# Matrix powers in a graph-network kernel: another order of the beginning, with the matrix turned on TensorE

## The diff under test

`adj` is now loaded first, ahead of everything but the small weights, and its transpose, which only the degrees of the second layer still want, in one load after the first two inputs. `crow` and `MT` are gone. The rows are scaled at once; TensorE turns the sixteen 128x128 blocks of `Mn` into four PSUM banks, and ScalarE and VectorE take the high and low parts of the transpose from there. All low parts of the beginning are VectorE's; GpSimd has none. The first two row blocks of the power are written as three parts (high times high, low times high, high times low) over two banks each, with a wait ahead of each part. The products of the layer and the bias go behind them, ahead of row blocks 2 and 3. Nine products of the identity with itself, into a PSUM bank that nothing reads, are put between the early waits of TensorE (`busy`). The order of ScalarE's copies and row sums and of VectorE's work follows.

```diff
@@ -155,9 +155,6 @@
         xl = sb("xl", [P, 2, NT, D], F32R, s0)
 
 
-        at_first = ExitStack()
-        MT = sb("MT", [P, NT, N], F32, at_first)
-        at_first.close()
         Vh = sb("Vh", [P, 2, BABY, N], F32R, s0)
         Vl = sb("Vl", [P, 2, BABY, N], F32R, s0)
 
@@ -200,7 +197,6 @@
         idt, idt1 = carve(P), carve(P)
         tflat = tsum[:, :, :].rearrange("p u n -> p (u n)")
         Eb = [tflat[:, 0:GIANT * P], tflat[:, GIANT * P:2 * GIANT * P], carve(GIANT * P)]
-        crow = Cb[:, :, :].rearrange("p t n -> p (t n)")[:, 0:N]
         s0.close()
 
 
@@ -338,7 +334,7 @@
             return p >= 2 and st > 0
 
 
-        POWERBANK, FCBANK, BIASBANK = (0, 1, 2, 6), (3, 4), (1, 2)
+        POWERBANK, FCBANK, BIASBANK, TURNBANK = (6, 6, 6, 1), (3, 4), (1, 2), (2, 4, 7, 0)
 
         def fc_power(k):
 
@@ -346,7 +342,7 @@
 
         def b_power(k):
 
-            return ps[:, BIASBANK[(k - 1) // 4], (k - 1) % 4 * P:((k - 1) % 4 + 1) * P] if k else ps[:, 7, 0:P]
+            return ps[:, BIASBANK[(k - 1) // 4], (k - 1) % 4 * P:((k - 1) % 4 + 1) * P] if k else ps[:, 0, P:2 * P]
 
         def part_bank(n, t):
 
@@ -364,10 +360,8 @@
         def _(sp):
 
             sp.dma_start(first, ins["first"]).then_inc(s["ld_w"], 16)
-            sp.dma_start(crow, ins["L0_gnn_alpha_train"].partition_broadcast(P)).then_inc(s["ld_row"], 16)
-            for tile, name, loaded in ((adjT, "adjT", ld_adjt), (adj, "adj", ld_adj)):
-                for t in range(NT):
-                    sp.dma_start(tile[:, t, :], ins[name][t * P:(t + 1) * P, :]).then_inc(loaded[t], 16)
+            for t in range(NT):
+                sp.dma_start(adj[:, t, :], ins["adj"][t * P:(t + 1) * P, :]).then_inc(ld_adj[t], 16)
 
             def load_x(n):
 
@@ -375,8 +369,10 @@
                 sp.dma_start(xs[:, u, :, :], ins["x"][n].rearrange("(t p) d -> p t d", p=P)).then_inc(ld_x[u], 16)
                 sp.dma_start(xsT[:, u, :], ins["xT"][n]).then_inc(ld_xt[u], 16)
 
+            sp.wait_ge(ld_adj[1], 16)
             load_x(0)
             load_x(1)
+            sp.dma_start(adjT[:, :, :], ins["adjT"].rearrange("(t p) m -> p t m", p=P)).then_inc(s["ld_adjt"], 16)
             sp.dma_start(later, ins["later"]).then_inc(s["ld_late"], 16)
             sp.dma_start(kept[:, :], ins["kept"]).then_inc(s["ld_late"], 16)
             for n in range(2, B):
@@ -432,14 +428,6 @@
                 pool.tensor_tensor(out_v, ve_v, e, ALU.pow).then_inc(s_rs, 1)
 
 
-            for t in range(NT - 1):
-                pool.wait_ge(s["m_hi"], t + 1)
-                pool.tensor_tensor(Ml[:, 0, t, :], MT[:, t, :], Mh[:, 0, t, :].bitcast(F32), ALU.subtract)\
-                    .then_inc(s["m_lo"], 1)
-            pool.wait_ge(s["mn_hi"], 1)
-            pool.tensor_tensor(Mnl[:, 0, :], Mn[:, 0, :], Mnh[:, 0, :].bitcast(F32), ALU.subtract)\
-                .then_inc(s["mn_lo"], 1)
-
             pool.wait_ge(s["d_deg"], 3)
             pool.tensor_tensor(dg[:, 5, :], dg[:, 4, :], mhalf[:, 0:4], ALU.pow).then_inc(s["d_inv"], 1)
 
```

--------------------

The entries above need to be repeated in full, exactly as written.

# Matrix powers in a graph-network kernel: another order of the beginning, with the matrix turned on TensorE

## The diff under test

`adj` is now loaded first, ahead of everything but the small weights, and its transpose, which only the degrees of the second layer still want, in one load after the first two inputs. `crow` and `MT` are gone. The rows are scaled at once; TensorE turns the sixteen 128x128 blocks of `Mn` into four PSUM banks, and ScalarE and VectorE take the high and low parts of the transpose from there. All low parts of the beginning are VectorE's; GpSimd has none. The first two row blocks of the power are written as three parts (high times high, low times high, high times low) over two banks each, with a wait ahead of each part. The products of the layer and the bias go behind them, ahead of row blocks 2 and 3. Nine products of the identity with itself, into a PSUM bank that nothing reads, are put between the early waits of TensorE (`busy`). The order of ScalarE's copies and row sums and of VectorE's work follows.

```diff
@@ -155,9 +155,6 @@
         xl = sb("xl", [P, 2, NT, D], F32R, s0)
 
 
-        at_first = ExitStack()
-        MT = sb("MT", [P, NT, N], F32, at_first)
-        at_first.close()
         Vh = sb("Vh", [P, 2, BABY, N], F32R, s0)
         Vl = sb("Vl", [P, 2, BABY, N], F32R, s0)
 
@@ -200,7 +197,6 @@
         idt, idt1 = carve(P), carve(P)
         tflat = tsum[:, :, :].rearrange("p u n -> p (u n)")
         Eb = [tflat[:, 0:GIANT * P], tflat[:, GIANT * P:2 * GIANT * P], carve(GIANT * P)]
-        crow = Cb[:, :, :].rearrange("p t n -> p (t n)")[:, 0:N]
         s0.close()
 
 
@@ -338,7 +334,7 @@
             return p >= 2 and st > 0
 
 
-        POWERBANK, FCBANK, BIASBANK = (0, 1, 2, 6), (3, 4), (1, 2)
+        POWERBANK, FCBANK, BIASBANK, TURNBANK = (6, 6, 6, 1), (3, 4), (1, 2), (2, 4, 7, 0)
 
         def fc_power(k):
 
@@ -346,7 +342,7 @@
 
         def b_power(k):
 
-            return ps[:, BIASBANK[(k - 1) // 4], (k - 1) % 4 * P:((k - 1) % 4 + 1) * P] if k else ps[:, 7, 0:P]
+            return ps[:, BIASBANK[(k - 1) // 4], (k - 1) % 4 * P:((k - 1) % 4 + 1) * P] if k else ps[:, 0, P:2 * P]
 
         def part_bank(n, t):
 
@@ -364,10 +360,8 @@
         def _(sp):
 
             sp.dma_start(first, ins["first"]).then_inc(s["ld_w"], 16)
-            sp.dma_start(crow, ins["L0_gnn_alpha_train"].partition_broadcast(P)).then_inc(s["ld_row"], 16)
-            for tile, name, loaded in ((adjT, "adjT", ld_adjt), (adj, "adj", ld_adj)):
-                for t in range(NT):
-                    sp.dma_start(tile[:, t, :], ins[name][t * P:(t + 1) * P, :]).then_inc(loaded[t], 16)
+            for t in range(NT):
+                sp.dma_start(adj[:, t, :], ins["adj"][t * P:(t + 1) * P, :]).then_inc(ld_adj[t], 16)
 
             def load_x(n):
 
@@ -375,8 +369,10 @@
                 sp.dma_start(xs[:, u, :, :], ins["x"][n].rearrange("(t p) d -> p t d", p=P)).then_inc(ld_x[u], 16)
                 sp.dma_start(xsT[:, u, :], ins["xT"][n]).then_inc(ld_xt[u], 16)
 
+            sp.wait_ge(ld_adj[1], 16)
             load_x(0)
             load_x(1)
+            sp.dma_start(adjT[:, :, :], ins["adjT"].rearrange("(t p) m -> p t m", p=P)).then_inc(s["ld_adjt"], 16)
             sp.dma_start(later, ins["later"]).then_inc(s["ld_late"], 16)
             sp.dma_start(kept[:, :], ins["kept"]).then_inc(s["ld_late"], 16)
             for n in range(2, B):
@@ -432,14 +428,6 @@
                 pool.tensor_tensor(out_v, ve_v, e, ALU.pow).then_inc(s_rs, 1)
 
 
-            for t in range(NT - 1):
-                pool.wait_ge(s["m_hi"], t + 1)
-                pool.tensor_tensor(Ml[:, 0, t, :], MT[:, t, :], Mh[:, 0, t, :].bitcast(F32), ALU.subtract)\
-                    .then_inc(s["m_lo"], 1)
-            pool.wait_ge(s["mn_hi"], 1)
-            pool.tensor_tensor(Mnl[:, 0, :], Mn[:, 0, :], Mnh[:, 0, :].bitcast(F32), ALU.subtract)\
-                .then_inc(s["mn_lo"], 1)
-
             pool.wait_ge(s["d_deg"], 3)
             pool.tensor_tensor(dg[:, 5, :], dg[:, 4, :], mhalf[:, 0:4], ALU.pow).then_inc(s["d_inv"], 1)
 
```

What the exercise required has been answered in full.